## Exercise requirements
Going through the data below, tally every line where the string "passes" occurs, then give only the tally.

## Information given
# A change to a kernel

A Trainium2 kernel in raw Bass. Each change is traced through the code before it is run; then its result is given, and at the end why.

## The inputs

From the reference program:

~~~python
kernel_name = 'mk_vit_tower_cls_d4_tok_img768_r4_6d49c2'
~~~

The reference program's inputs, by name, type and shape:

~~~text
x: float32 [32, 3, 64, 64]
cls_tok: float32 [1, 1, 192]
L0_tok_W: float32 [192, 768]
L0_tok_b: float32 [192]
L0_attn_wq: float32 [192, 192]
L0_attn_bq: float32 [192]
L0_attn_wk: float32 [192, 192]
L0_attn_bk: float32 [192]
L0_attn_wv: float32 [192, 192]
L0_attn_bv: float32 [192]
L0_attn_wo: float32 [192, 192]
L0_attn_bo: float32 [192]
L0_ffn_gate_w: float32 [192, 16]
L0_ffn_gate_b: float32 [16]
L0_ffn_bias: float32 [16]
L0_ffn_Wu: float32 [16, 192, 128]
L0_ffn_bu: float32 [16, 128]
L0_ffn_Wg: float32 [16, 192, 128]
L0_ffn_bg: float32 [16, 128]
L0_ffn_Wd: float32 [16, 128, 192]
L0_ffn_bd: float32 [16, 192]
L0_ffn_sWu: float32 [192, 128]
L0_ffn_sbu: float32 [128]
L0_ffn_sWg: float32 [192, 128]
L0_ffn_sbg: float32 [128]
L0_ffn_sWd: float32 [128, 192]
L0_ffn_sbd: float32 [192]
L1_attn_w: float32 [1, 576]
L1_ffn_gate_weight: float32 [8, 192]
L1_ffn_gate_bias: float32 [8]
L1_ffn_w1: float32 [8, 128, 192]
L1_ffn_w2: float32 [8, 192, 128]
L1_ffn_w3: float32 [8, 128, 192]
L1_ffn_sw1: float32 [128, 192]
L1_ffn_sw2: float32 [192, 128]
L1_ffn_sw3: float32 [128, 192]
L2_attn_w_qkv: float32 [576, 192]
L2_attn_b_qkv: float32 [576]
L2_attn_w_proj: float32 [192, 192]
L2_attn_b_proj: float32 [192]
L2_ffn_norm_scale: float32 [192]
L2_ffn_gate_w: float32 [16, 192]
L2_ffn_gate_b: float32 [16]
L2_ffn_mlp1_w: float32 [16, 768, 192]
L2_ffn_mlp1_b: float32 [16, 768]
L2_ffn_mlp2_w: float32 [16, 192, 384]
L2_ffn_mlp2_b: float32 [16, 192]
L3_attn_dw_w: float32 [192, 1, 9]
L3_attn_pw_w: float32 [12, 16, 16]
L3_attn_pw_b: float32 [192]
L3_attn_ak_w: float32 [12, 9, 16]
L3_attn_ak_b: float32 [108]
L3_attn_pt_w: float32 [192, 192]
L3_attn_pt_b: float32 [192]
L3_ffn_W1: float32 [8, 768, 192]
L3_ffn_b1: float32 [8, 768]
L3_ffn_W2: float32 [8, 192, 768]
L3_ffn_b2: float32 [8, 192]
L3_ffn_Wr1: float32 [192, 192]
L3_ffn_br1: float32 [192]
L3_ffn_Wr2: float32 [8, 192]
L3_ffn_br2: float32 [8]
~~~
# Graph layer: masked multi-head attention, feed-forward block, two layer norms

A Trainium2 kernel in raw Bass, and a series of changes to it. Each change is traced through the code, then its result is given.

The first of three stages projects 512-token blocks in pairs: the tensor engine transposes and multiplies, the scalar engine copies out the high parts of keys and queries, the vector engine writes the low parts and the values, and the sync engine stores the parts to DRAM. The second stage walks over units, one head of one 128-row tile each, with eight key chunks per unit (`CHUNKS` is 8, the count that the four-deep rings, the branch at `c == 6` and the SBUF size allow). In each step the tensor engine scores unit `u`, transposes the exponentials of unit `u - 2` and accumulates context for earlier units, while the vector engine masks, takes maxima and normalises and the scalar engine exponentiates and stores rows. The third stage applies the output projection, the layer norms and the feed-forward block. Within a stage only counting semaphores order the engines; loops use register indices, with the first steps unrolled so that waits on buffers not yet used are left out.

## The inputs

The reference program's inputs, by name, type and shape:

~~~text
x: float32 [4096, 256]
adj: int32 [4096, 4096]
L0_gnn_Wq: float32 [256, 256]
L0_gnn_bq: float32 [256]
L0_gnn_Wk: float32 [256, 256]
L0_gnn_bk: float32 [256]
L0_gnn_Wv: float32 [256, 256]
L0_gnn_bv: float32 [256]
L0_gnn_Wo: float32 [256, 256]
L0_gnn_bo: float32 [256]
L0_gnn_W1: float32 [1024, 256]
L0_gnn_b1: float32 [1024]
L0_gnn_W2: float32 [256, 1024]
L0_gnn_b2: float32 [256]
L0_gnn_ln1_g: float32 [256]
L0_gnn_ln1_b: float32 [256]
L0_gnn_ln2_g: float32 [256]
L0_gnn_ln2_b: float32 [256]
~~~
==
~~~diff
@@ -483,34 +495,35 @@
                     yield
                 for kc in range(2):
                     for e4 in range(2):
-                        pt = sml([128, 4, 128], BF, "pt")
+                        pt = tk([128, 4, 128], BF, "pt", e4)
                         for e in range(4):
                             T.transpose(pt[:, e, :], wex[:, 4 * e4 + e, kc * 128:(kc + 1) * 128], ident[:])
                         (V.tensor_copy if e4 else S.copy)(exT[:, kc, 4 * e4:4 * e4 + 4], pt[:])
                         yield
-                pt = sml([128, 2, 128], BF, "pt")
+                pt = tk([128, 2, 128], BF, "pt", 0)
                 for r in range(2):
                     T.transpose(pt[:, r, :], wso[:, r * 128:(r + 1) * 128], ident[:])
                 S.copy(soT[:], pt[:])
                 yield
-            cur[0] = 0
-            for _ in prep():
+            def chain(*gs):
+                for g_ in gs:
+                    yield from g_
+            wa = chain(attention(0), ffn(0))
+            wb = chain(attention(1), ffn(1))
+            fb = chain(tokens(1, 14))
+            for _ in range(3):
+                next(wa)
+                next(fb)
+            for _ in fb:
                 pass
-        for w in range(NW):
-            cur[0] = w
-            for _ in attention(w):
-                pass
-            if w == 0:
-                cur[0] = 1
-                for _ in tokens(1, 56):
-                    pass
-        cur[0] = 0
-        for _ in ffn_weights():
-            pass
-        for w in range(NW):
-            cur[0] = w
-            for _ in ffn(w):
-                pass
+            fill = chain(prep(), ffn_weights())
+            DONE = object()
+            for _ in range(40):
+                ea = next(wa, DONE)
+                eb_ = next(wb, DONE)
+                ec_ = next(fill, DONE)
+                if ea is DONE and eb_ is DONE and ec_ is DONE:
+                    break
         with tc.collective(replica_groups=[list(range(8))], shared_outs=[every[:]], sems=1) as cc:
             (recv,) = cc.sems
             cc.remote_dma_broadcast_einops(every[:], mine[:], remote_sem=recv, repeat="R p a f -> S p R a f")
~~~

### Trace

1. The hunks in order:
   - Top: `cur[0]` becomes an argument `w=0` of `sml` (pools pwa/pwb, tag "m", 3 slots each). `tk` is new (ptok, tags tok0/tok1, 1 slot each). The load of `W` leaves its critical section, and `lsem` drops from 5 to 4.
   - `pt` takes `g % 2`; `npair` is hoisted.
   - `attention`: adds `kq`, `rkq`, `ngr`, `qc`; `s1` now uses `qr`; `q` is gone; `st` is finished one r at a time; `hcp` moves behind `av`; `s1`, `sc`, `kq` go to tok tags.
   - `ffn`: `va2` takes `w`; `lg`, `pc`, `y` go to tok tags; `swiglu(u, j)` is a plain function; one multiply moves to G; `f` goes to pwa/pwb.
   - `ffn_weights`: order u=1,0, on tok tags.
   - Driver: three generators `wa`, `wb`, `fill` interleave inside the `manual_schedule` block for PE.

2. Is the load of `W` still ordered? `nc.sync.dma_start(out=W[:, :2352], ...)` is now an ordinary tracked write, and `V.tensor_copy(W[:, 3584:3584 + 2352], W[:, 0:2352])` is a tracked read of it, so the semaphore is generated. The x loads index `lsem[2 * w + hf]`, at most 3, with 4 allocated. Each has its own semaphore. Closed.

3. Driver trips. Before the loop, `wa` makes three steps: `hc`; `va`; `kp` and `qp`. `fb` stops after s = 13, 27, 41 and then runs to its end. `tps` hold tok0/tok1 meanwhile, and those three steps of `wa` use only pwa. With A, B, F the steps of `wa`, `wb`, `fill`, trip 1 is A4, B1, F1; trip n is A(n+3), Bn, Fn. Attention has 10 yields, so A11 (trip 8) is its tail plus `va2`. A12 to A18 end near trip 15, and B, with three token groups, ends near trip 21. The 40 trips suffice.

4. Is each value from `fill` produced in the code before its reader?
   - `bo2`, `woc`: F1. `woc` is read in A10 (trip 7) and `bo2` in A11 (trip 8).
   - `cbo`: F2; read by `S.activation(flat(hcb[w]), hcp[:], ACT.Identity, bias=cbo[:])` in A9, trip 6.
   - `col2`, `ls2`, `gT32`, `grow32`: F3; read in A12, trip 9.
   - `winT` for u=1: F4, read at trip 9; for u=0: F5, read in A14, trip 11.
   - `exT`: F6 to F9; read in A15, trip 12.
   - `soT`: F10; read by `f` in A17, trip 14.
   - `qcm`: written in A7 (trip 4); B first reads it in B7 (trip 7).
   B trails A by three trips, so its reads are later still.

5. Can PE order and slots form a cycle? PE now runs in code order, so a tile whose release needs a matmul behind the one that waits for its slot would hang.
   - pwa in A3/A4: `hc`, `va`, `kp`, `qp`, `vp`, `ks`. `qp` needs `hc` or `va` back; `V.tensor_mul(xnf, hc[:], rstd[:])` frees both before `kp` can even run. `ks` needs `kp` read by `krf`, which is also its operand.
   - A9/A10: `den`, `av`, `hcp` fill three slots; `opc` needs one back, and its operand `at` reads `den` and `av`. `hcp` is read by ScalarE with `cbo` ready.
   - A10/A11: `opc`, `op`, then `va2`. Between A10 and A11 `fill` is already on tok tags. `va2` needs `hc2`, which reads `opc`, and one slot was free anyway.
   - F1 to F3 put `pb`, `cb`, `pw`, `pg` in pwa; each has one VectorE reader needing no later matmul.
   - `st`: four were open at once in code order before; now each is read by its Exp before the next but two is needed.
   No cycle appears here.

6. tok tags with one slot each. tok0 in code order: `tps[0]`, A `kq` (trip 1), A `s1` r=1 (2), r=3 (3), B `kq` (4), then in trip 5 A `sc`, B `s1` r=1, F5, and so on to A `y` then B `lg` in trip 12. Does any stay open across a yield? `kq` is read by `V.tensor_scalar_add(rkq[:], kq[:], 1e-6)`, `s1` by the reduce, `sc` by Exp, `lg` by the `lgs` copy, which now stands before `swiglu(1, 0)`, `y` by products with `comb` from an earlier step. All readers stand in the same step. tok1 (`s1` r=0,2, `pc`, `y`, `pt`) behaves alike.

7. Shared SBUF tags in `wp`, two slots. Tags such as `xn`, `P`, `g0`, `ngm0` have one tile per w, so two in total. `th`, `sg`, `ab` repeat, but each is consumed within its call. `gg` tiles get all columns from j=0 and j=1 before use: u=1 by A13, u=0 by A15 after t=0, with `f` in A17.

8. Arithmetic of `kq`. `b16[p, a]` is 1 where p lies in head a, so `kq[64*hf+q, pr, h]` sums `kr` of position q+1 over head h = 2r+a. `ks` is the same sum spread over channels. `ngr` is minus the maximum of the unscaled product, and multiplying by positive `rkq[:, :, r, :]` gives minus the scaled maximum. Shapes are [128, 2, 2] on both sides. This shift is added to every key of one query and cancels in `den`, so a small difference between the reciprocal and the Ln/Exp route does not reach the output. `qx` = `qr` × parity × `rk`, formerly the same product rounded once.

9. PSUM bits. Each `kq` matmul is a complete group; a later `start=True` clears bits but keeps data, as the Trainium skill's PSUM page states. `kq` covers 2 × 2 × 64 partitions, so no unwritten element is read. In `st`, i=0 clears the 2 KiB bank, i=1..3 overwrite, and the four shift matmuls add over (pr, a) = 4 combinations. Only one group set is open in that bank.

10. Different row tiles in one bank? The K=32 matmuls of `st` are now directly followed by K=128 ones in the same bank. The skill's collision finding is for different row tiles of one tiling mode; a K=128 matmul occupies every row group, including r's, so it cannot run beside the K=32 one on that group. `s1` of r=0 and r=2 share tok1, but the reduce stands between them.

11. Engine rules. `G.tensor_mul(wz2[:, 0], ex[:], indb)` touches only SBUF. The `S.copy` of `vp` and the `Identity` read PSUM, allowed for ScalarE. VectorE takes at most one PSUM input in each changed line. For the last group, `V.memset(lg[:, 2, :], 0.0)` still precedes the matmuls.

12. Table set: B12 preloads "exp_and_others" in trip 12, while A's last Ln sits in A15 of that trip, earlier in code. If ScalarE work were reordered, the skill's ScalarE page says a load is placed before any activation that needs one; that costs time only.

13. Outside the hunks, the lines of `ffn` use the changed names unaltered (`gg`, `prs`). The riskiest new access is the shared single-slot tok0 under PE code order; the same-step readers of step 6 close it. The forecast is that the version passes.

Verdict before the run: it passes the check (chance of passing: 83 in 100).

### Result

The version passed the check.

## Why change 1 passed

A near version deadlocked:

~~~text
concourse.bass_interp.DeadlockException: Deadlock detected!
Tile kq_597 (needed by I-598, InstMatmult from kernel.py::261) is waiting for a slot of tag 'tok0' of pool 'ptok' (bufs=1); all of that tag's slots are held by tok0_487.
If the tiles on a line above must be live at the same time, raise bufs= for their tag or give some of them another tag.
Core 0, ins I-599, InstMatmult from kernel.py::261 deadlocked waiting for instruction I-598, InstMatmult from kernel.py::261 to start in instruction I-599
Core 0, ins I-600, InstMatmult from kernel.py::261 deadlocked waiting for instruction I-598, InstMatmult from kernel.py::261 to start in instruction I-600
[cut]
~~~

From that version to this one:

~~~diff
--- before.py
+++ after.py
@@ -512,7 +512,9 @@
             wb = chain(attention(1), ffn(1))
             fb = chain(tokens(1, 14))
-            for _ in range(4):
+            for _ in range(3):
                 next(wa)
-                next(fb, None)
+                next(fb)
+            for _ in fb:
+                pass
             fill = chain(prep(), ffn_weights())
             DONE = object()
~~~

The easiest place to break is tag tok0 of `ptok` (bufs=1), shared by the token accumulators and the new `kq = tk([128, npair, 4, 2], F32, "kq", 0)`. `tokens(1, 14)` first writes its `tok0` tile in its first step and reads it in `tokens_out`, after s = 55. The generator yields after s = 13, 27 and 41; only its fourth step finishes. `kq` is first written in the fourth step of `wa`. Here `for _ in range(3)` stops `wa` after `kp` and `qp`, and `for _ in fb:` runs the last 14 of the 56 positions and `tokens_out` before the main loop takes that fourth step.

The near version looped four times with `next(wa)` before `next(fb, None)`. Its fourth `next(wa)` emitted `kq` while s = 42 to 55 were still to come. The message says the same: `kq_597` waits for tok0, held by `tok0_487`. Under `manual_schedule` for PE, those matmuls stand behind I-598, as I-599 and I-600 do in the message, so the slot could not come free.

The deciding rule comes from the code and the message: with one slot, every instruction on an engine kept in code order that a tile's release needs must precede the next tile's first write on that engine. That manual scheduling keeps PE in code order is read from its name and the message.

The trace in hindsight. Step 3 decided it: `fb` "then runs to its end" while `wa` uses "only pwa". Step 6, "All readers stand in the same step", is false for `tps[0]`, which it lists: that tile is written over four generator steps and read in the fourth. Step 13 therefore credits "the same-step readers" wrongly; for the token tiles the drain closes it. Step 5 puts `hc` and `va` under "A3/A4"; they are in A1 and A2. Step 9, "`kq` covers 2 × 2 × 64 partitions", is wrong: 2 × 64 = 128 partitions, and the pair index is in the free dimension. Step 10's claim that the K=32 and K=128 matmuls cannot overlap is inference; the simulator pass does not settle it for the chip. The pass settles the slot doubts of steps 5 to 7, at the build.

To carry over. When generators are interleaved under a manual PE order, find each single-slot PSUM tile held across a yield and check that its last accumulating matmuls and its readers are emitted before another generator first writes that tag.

## Answer to the exercise
2